À l’heure de la retraite, il n’est pas rare qu’infirmiers, aides-soignants (AS), agents de service hospitalier (ASH) mais surtout cadres aient cumulé deux, quatre ou six mois de congés. Parfois même davantage. « J’ai connu le cas d’un agent absent pendant deux ans dans le cadre de son droit aux congés », se souvient une cadre supérieure.
Le compte épargne-temps (CET), ou plutôt sa liquidation, crée des tensions dans les services. Souvent confrontés à ces situations, ces délais de carence pendant lesquels aucun remplaçant n’est recruté ont des conséquences.
Au-delà des contraintes liées à l’environnement, les délais de carence relèvent le plus souvent de choix stratégiques au sein des établissements, mais pas toujours. « Une analyse est faite sur les métiers les plus courants comme les AS et les ASH, c’est voulu pour gagner de l’argent », reconnaît un DRH. Il ajoute toutefois que, « sur certains métiers plus spécialisés, la marge de manœuvre est plus restreinte ». Ou, en tout cas, plus risquée. Le délai de carence n’est pas toujours le fait d’une mauvaise gestion prévisionnelle des emplois et des compétences (GPEC).
Certaines régions connaissent de telles tensions dans certains métiers qu’il est impossible d’anticiper une absence prolongée. Ainsi, pour certains établissements, le recrutement s’avère difficile dans les spécialités sensibles (anesthésie, gynécologie, pédiatrie, imagerie). « La réalité est disparate en fonction du dimensionnement de l’établissement et de la palette d’offres que celui-ci propose aux candidats. Ainsi, si l’offre leur laisse entrapercevoir ou non des évolutions de carrière, une activité programmée ou mixte, l’intégration ou non à une équipe, il sera plus ou moins facile de recruter », constate Frédéric Pigny, directeur du centre hospitalier d’Orthez (Pyrénées-Atlantiques).

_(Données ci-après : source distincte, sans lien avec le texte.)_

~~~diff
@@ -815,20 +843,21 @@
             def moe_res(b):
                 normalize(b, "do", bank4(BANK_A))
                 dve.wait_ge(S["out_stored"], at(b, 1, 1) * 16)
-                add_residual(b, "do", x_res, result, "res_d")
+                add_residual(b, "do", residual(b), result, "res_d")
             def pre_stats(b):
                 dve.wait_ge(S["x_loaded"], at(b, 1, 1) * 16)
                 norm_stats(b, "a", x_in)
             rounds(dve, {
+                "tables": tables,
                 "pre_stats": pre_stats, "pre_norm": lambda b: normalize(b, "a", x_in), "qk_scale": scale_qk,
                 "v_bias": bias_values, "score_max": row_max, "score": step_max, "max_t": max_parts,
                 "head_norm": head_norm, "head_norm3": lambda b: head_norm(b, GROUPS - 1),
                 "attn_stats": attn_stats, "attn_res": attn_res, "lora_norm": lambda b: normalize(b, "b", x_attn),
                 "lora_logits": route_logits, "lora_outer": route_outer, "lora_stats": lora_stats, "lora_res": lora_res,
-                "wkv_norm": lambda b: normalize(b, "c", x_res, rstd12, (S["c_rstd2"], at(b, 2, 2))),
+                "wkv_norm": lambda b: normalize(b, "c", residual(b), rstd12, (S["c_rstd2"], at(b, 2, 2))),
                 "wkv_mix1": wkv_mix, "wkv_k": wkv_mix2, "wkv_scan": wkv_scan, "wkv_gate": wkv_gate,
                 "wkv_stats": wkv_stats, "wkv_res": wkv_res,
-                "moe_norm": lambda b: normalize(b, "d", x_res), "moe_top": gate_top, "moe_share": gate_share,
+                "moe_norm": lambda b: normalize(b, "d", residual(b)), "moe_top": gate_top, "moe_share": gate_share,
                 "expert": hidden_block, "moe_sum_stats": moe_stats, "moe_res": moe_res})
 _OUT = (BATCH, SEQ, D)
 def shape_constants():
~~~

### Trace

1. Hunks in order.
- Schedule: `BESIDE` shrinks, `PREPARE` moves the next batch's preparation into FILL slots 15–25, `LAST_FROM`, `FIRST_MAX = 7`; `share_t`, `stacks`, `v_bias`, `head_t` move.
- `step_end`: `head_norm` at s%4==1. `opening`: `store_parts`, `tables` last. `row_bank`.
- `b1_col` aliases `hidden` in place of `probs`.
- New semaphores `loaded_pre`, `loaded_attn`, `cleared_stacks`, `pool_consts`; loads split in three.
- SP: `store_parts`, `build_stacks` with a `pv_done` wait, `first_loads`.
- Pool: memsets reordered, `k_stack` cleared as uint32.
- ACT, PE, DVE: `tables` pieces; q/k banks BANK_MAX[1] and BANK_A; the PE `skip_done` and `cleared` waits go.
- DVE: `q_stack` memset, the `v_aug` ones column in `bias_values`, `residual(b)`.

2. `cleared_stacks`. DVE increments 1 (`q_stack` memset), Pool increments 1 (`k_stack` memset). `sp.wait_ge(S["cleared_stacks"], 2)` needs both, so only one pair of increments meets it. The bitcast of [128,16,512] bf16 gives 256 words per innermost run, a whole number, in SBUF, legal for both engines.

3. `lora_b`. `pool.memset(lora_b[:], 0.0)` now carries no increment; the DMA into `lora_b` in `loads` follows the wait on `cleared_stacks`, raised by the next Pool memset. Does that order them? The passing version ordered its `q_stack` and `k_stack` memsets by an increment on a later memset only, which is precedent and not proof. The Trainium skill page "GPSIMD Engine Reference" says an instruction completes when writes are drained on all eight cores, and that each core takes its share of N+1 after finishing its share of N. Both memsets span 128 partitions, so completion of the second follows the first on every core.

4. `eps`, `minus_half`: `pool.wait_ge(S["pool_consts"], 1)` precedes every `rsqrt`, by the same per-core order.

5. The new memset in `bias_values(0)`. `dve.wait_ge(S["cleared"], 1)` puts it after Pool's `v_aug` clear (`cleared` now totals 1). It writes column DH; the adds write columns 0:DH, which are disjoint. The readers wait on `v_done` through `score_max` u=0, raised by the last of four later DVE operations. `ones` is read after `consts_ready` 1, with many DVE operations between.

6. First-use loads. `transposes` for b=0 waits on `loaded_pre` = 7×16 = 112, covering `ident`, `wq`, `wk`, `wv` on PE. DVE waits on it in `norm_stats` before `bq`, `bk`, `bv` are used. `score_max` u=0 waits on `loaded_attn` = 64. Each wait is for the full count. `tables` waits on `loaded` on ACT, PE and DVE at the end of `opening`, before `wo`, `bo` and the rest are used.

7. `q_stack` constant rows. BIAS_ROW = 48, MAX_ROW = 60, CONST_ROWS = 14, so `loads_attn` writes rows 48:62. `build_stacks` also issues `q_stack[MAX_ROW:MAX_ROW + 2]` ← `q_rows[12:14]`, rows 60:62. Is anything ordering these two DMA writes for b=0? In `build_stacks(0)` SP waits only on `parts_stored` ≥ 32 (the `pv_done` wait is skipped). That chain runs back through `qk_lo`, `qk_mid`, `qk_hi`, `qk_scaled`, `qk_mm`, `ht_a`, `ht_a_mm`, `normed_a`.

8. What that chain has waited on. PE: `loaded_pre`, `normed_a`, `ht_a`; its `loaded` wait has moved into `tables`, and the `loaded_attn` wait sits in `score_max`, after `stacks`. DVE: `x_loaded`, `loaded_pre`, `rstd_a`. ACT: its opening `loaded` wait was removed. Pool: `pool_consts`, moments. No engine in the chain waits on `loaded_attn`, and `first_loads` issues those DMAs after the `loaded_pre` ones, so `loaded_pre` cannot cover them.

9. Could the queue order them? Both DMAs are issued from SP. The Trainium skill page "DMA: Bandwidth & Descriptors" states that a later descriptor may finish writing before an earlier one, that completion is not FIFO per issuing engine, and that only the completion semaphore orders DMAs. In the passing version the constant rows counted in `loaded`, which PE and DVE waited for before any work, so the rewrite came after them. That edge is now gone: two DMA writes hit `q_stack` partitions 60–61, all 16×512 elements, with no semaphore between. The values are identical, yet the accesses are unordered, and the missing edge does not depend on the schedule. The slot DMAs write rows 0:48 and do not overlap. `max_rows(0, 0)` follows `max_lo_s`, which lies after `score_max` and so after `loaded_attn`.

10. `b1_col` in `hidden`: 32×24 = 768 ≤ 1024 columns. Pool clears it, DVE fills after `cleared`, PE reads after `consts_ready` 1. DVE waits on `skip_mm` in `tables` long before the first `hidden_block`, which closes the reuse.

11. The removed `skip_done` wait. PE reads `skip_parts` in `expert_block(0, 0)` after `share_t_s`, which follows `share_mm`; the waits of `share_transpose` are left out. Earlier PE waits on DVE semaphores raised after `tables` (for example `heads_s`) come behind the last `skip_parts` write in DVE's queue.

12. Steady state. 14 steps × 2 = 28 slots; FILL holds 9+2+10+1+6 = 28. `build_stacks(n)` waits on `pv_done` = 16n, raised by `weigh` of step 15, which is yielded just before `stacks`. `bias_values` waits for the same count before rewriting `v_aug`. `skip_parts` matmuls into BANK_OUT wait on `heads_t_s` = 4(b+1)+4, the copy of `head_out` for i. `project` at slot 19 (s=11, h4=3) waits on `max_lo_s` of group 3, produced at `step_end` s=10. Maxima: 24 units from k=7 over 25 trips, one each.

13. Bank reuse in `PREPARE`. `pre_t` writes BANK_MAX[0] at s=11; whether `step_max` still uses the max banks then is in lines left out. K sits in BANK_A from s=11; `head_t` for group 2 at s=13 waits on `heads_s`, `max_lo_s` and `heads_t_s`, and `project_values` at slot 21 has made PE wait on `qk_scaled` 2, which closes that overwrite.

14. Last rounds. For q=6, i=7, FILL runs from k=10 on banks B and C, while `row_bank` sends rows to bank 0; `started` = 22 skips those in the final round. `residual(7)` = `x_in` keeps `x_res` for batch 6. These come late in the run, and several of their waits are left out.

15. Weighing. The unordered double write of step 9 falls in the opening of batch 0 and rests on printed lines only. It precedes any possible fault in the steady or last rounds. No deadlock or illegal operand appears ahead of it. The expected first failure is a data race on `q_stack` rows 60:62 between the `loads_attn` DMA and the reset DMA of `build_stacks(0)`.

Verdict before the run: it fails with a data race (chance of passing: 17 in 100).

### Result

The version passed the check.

La pénurie qui alimente les délais de carences touche également les métiers d’AS et d’ASH. Ils font partie des compétences difficiles à recruter dans les régions frontalières, comme le subit Céline Dugast, directrice du centre hospitalier intercommunal de la Lauter de Wissembourg, dans le Bas-Rhin : « Si je n’ai aucun souci pour recruter des infirmiers, nous voyons les AS aspirés par les marchés étrangers, notamment l’Allemagne. » « De ces tensions ou non dépendra la logique de gestion prévisionnelle », résume Frédéric Pigny.
Les tensions du marché de l’emploi n’expliquent cependant pas la majorité des délais de carence.
Bien qu’ils y soient désormais contraints de manière réglementaire, de nombreux établissements ne provisionnent pas les congés des salariés. En effet, ils préfèrent alors opter pour la carence plutôt que de recruter. Un choix avec lequel doivent composer, in fine, les cadres confrontés à la vacance de postes dans leur service. Les contraintes budgétaires sont invoquées pour justifier ce défaut de GPEC. Un leurre, selon Frédéric Pigny, qui réfute le terme d’économies liées au délai de carence. « On ne peut parler d’économie mais plutôt – si on choisit de ne pas remplacer – de “non-dépense”. Cela ne rentre pas dans le cadre d’économies budgétaires. » D’ailleurs, comme le rappelle Marc Taillade, directeur du pôle politiques sociales au centre hospitalier universitaire de Nîmes (Gard), « chaque établissement se doit de provisionner le montant des CET ».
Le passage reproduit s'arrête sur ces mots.